- Task statement: All lines from the line containing "xT_hi[c][:, :], start=True, stop=False)" up to and including the last line of the entries must be written out exactly, with no others.

[Opening Dataset section]

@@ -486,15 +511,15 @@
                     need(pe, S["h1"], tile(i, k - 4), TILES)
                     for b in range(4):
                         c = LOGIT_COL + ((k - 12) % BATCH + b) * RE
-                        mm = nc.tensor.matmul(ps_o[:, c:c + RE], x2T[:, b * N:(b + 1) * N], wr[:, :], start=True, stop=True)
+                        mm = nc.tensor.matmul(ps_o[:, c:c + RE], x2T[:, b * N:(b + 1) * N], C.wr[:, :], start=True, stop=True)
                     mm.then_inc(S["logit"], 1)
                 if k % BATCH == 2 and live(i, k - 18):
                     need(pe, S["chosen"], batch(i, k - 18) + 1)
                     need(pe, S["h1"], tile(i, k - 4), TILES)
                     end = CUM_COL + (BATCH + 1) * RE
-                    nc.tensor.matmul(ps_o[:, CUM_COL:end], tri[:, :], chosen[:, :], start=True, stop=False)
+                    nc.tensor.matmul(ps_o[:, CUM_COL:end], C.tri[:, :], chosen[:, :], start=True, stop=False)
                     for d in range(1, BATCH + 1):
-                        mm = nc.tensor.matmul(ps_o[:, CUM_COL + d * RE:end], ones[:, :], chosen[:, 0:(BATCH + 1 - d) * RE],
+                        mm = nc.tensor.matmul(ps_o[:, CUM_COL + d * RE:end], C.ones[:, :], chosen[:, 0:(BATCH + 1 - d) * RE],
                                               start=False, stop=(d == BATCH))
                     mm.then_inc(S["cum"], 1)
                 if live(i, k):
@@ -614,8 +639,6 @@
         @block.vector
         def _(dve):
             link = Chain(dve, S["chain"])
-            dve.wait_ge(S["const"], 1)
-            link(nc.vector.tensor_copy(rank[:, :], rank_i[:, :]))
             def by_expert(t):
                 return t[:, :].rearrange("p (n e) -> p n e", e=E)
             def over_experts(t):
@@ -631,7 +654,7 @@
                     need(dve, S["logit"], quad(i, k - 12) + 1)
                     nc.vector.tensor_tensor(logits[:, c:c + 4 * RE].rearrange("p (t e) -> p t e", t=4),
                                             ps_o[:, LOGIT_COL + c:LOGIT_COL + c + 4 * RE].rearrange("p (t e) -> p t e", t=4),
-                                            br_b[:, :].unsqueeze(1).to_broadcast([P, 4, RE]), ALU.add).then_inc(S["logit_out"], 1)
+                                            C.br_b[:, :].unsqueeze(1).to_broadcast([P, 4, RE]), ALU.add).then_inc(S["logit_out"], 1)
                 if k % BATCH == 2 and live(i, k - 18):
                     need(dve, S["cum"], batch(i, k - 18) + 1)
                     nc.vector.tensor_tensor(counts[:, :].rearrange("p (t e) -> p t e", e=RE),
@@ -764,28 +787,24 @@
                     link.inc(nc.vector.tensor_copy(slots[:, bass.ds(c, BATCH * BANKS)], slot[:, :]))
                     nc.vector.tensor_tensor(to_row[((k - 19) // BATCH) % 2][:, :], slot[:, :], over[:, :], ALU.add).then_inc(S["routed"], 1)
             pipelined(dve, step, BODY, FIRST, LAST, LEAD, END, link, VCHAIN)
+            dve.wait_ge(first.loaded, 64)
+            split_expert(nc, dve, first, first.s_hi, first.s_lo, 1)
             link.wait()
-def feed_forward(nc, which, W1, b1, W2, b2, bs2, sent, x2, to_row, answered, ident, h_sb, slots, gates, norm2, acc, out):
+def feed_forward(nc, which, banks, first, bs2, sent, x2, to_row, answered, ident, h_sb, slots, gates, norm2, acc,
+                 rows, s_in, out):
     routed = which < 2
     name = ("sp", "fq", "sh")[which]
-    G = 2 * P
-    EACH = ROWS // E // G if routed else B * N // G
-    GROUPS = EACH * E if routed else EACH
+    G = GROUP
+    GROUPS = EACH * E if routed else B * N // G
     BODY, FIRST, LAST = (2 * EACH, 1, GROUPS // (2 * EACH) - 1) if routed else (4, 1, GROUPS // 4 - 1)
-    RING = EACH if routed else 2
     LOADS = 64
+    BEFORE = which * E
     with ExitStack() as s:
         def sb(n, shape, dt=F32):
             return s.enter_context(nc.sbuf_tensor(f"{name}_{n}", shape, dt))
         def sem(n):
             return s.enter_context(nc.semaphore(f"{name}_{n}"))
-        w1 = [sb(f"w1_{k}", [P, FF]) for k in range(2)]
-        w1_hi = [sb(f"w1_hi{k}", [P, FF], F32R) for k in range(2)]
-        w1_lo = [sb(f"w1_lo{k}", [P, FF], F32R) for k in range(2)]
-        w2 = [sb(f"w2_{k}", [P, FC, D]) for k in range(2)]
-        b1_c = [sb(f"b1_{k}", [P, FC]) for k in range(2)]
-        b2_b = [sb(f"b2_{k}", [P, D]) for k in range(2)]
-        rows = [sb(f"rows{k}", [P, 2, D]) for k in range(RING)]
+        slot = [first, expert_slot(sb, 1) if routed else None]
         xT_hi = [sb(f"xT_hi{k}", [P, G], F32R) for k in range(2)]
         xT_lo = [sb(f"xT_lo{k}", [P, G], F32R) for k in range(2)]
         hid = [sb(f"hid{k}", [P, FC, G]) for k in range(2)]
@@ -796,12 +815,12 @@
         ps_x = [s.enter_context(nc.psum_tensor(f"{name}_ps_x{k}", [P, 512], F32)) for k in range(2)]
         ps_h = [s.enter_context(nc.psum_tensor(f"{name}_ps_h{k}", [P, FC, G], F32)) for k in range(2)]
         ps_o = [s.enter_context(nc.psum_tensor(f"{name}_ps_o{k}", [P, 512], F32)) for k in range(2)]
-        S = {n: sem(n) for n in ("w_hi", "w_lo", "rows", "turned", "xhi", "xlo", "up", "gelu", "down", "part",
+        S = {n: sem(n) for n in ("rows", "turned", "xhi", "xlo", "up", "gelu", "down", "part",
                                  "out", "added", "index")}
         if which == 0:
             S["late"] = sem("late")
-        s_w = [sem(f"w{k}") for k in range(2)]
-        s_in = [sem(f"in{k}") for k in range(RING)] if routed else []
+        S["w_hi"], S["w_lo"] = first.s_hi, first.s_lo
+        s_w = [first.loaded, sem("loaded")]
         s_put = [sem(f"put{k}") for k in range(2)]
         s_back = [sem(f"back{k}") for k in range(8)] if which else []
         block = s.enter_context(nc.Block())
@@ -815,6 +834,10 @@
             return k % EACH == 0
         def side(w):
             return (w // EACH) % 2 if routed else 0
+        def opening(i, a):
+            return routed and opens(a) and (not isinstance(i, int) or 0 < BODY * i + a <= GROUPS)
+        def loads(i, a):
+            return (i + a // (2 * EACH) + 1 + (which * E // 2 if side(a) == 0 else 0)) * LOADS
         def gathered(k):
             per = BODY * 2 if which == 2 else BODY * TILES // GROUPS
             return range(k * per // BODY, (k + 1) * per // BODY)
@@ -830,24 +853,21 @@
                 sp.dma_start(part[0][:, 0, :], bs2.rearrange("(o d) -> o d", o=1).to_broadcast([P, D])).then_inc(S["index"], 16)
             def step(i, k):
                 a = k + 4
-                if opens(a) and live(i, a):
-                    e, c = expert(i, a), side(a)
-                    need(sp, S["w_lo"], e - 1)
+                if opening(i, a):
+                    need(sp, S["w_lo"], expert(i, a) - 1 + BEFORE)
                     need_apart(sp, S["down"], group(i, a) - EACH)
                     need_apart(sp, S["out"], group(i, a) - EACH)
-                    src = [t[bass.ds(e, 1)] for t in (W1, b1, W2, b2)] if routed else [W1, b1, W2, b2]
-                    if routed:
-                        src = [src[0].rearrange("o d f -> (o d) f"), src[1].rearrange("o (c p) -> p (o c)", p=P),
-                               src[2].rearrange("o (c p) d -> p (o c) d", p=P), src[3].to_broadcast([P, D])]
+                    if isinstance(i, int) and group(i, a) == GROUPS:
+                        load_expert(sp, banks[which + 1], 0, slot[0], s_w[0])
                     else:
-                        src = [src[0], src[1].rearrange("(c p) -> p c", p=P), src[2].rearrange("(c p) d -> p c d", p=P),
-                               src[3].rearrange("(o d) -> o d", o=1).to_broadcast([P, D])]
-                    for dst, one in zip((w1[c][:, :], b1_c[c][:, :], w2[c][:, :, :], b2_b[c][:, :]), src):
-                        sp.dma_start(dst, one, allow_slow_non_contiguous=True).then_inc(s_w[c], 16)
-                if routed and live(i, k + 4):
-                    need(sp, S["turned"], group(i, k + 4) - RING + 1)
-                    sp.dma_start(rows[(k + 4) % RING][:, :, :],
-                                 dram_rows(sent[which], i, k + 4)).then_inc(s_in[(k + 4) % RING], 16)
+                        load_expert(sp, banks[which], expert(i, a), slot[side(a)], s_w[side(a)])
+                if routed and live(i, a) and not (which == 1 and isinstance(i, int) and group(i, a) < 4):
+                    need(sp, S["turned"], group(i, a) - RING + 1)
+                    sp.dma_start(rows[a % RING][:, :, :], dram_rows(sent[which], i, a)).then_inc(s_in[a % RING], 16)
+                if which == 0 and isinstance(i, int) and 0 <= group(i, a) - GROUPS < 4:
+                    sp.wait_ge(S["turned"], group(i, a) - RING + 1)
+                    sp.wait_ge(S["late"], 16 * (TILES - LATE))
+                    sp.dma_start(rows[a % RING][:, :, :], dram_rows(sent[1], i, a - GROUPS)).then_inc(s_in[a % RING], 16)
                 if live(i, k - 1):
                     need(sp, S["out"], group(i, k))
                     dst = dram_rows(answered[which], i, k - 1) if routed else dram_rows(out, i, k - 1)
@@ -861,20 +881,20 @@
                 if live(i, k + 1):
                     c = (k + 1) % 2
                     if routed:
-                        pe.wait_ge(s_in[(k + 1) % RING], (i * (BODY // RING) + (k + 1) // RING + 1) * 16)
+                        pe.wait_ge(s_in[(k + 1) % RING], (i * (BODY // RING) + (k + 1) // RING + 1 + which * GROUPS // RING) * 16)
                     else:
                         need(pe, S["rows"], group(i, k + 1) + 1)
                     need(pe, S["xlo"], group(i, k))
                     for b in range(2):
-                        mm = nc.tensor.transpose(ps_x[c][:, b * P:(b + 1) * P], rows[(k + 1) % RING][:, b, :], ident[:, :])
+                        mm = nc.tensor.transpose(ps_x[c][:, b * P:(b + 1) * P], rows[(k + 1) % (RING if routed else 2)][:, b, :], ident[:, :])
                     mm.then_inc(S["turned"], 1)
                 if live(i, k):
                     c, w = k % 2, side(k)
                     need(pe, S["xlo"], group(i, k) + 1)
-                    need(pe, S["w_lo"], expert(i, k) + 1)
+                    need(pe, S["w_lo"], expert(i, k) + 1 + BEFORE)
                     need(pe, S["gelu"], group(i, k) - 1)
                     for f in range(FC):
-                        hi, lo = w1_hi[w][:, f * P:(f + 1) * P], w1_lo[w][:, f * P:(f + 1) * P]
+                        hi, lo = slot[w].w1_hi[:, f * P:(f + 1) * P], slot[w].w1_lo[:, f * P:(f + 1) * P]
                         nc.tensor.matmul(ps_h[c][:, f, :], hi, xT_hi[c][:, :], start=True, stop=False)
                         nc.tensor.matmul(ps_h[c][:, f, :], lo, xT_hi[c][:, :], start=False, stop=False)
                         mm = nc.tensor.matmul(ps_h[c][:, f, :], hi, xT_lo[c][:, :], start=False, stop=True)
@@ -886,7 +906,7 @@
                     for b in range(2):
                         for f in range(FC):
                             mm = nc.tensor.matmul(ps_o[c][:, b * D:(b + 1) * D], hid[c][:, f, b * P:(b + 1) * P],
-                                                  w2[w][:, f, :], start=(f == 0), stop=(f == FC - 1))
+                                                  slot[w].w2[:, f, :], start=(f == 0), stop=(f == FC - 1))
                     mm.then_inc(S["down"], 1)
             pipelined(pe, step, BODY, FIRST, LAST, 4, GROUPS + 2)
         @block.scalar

[Closing Dataset section]

- Written solution:
                         nc.tensor.matmul(ps_h[c][:, f, :], hi, xT_hi[c][:, :], start=True, stop=False)
                         nc.tensor.matmul(ps_h[c][:, f, :], lo, xT_hi[c][:, :], start=False, stop=False)
                         mm = nc.tensor.matmul(ps_h[c][:, f, :], hi, xT_lo[c][:, :], start=False, stop=True)
@@ -886,7 +906,7 @@
                     for b in range(2):
                         for f in range(FC):
                             mm = nc.tensor.matmul(ps_o[c][:, b * D:(b + 1) * D], hid[c][:, f, b * P:(b + 1) * P],
-                                                  w2[w][:, f, :], start=(f == 0), stop=(f == FC - 1))
+                                                  slot[w].w2[:, f, :], start=(f == 0), stop=(f == FC - 1))
                     mm.then_inc(S["down"], 1)
             pipelined(pe, step, BODY, FIRST, LAST, 4, GROUPS + 2)
         @block.scalar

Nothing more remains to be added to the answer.